Faktor Risiko untuk Terserang Kanker Esofagus

Kedua jenis kanker esofagus lebih sering mempengaruhi pria yang lebih tua dari 60 tahun, tetapi faktor risiko untuk adenokarsinoma berbeda dari karsinoma sel skuamosa.

    Adenokarsinoma esofagus paling sering terlihat dalam segmen esofagus Barrett, di mana mereka timbul dari luka peptik kronis di esofagus bagian bawah. Ini adalah kondisi yang didapat yang ditandai oleh sel-sel prakanker yang menggantikan lapisan sel normal dari bagian terendah esofagus. Kondisi ini terjadi sebagai komplikasi refluks isi lambung kronis (GERD) ke dalam esofagus bagian bawah.

    Karsinoma sel skuamosa terjadi lebih sering pada orang yang sangat menggunakan tembakau dan alkohol atau yang sebelumnya menelan beberapa zat kaustik, misalnya alkali. Penyakit ini juga lebih sering terjadi pada orang yang telah didiagnosis dengan kanker sel skuamosa kepala dan leher.

    Pria hingga lima kali lebih mungkin dibandingkan wanita untuk didiagnosis dengan kanker esophagus.

        Di antara pria, orang Afrika-Amerika memiliki angka tertinggi, lebih dari 2,7 kali lebih besar daripada tingkat untuk pria kulit putih non-Hispanik.
        Tingkat kejadian umumnya meningkat seiring dengan usia di semua kelompok ras dan etnis.

    Kanker esofagus adalah kanker umum di negara berkembang di dunia, di mana sebagian besar tumor adalah kanker sel skuamosa.

    Faktor risiko penting di negara berkembang termasuk yang berikut:
        Kekurangan nutrisi terkait dengan kurangnya buah dan sayuran segar
        Minum minuman panas
        Berbagai kebiasaan mengunyah dan merokok
        Infeksi HPV (kanker sel skuamosa esofagus)
    Di negara maju, adenocarcinoma menjadi lebih umum daripada kanker sel skuamosa.

Kanker Esophagus

Esofagus adalah tabung otot berukuran 20-25 cm (8-10 in) panjang dan lebar 2-3 cm (0,75-1,25 in) yang berfungsi sebagai saluran untuk memindahkan makanan dan minuman dari mulut ke perut.

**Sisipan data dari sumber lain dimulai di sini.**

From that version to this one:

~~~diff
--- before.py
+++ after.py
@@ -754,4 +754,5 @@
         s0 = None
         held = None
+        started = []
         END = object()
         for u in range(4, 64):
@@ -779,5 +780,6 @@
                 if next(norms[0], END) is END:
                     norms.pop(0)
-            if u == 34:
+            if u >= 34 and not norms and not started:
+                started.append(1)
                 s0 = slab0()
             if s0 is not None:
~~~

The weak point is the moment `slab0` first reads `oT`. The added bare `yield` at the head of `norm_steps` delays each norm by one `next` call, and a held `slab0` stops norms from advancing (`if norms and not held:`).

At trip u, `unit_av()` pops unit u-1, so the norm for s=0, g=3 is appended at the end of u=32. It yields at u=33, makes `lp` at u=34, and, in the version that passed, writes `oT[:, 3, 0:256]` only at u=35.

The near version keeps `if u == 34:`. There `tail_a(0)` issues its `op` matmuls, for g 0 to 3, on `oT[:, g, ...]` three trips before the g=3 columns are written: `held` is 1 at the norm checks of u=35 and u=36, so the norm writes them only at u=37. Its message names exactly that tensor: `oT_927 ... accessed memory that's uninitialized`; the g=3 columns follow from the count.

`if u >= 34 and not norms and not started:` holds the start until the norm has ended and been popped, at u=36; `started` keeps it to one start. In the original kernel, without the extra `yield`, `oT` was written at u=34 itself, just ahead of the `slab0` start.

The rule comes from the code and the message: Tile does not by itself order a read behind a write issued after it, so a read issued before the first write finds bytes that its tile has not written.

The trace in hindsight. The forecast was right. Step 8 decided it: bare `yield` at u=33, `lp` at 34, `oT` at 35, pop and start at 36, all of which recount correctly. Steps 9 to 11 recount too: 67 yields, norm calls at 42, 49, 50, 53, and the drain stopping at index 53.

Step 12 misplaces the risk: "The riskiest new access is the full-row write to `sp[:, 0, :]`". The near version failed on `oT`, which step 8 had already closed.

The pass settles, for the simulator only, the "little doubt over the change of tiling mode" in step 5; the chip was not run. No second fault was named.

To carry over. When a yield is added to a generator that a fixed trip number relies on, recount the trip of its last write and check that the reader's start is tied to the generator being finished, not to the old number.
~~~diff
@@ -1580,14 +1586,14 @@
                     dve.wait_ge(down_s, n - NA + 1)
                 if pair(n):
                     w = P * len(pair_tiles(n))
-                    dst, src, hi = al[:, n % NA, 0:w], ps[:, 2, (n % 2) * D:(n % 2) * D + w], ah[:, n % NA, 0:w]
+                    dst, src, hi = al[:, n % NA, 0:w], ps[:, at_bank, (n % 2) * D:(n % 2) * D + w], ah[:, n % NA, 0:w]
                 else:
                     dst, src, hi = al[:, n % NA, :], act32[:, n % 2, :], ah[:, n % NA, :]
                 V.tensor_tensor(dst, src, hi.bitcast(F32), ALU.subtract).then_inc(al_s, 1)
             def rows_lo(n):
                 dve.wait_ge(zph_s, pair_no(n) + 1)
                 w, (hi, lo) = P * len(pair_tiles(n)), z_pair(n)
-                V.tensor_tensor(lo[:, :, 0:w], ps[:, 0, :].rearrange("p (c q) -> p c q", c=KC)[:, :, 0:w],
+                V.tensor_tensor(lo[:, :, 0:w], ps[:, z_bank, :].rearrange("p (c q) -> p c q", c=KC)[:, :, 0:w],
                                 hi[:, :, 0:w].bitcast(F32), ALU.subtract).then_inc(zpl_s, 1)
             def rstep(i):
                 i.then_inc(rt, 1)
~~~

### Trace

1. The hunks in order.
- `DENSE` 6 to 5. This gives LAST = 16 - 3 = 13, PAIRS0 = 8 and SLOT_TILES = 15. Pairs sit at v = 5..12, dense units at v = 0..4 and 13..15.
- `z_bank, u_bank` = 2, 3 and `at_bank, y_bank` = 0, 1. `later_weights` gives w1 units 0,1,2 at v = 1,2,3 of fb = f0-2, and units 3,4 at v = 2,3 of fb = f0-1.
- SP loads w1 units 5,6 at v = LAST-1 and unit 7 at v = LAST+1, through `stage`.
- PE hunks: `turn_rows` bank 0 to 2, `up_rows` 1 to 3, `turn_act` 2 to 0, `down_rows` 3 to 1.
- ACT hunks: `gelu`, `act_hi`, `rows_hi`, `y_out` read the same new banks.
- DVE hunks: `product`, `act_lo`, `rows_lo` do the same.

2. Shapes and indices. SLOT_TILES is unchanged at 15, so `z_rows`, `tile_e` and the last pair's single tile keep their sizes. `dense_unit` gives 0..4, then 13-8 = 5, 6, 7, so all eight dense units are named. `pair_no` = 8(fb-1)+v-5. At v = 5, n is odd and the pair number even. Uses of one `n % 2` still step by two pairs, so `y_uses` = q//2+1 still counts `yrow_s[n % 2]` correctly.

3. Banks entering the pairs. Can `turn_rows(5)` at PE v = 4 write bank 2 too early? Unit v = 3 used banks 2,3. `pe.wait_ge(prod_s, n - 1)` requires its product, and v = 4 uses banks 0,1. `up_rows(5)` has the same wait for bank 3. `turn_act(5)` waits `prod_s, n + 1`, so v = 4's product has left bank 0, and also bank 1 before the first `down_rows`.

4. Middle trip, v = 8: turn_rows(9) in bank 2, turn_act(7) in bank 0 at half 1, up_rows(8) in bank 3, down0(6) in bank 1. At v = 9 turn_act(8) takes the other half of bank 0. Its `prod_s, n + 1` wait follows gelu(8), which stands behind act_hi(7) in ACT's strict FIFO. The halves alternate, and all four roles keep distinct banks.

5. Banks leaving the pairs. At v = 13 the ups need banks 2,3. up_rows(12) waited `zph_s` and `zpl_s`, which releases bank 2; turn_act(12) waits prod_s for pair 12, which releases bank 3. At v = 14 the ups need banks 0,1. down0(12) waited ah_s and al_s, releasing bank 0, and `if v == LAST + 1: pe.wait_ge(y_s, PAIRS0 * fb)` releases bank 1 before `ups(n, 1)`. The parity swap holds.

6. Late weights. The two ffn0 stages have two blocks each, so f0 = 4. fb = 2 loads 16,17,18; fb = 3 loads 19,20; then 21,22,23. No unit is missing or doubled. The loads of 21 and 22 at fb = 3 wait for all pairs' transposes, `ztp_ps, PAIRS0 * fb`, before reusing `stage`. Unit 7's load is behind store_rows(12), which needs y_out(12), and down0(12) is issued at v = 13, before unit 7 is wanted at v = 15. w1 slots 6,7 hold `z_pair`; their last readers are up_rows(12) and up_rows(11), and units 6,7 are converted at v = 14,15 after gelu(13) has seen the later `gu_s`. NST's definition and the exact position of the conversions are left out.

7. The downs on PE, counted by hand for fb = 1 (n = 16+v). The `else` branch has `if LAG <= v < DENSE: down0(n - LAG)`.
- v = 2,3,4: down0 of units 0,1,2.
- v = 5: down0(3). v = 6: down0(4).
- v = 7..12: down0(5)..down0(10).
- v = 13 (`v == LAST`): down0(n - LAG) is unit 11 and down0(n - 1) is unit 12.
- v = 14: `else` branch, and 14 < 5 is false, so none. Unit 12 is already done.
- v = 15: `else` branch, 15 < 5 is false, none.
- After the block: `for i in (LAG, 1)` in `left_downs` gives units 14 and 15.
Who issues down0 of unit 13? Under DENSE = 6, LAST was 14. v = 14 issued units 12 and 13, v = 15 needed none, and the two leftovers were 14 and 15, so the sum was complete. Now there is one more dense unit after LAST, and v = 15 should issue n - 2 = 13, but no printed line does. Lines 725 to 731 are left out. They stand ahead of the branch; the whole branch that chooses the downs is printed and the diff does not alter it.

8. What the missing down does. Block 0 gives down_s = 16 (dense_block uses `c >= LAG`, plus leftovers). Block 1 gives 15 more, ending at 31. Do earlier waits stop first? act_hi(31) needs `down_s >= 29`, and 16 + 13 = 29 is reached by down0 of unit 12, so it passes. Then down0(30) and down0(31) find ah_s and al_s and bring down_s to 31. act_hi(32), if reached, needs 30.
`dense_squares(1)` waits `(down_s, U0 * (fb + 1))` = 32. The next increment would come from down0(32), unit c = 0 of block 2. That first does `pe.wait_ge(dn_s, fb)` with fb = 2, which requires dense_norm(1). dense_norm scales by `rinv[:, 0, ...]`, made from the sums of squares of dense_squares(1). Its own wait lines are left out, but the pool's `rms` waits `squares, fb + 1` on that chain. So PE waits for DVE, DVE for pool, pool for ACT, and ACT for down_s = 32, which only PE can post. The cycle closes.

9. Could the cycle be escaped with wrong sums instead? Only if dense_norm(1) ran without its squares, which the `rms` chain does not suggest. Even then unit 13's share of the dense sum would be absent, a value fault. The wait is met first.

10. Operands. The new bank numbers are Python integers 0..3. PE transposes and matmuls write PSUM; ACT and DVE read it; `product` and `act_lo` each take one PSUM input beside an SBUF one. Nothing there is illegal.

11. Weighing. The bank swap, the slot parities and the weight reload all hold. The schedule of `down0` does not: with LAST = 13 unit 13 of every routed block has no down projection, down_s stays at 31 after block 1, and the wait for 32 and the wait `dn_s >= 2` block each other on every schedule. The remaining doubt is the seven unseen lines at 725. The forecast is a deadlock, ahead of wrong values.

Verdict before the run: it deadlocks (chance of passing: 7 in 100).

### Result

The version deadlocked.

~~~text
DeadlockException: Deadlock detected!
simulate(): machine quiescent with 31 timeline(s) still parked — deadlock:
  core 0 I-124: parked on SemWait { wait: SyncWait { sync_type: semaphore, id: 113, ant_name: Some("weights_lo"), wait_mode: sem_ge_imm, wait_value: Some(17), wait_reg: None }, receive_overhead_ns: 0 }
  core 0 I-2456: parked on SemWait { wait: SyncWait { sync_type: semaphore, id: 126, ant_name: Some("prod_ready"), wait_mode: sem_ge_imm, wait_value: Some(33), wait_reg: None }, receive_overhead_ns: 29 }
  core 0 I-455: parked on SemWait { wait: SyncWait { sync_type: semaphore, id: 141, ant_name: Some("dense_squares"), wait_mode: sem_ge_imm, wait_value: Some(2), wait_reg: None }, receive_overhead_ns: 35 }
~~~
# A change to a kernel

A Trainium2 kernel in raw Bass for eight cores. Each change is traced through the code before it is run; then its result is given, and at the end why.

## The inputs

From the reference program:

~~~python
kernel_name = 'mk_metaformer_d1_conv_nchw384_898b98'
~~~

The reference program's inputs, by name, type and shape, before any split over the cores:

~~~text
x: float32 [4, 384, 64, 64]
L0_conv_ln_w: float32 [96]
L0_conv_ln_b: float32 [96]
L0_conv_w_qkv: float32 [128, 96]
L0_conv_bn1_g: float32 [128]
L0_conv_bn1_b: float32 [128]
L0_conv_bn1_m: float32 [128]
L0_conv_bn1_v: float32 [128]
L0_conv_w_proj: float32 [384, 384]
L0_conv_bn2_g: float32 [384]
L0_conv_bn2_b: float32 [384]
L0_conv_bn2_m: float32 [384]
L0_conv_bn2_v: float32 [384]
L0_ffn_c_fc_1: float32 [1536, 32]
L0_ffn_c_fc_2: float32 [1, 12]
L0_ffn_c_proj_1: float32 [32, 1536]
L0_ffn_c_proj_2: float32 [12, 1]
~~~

Dua jenis utama kanker esofagus ada, sebagai berikut:

    Karsinoma sel skuamosa muncul dari sel-sel permukaan (epitel) yang melapisi esofagus.
    Adenokarsinoma muncul dari kelenjar esofagus atau dalam segmen esofagus Barrett (lihat di bawah).
    Meskipun tumor dapat muncul di mana saja di kerongkongan, adenokarsinoma muncul lebih sering di bagian bawah sementara karsinoma sel skuamosa muncul lebih sering di bagian atas esofagus.
    Jenis tumor lainnya jarang terlihat (limfoma, melanoma, atau sarkoma).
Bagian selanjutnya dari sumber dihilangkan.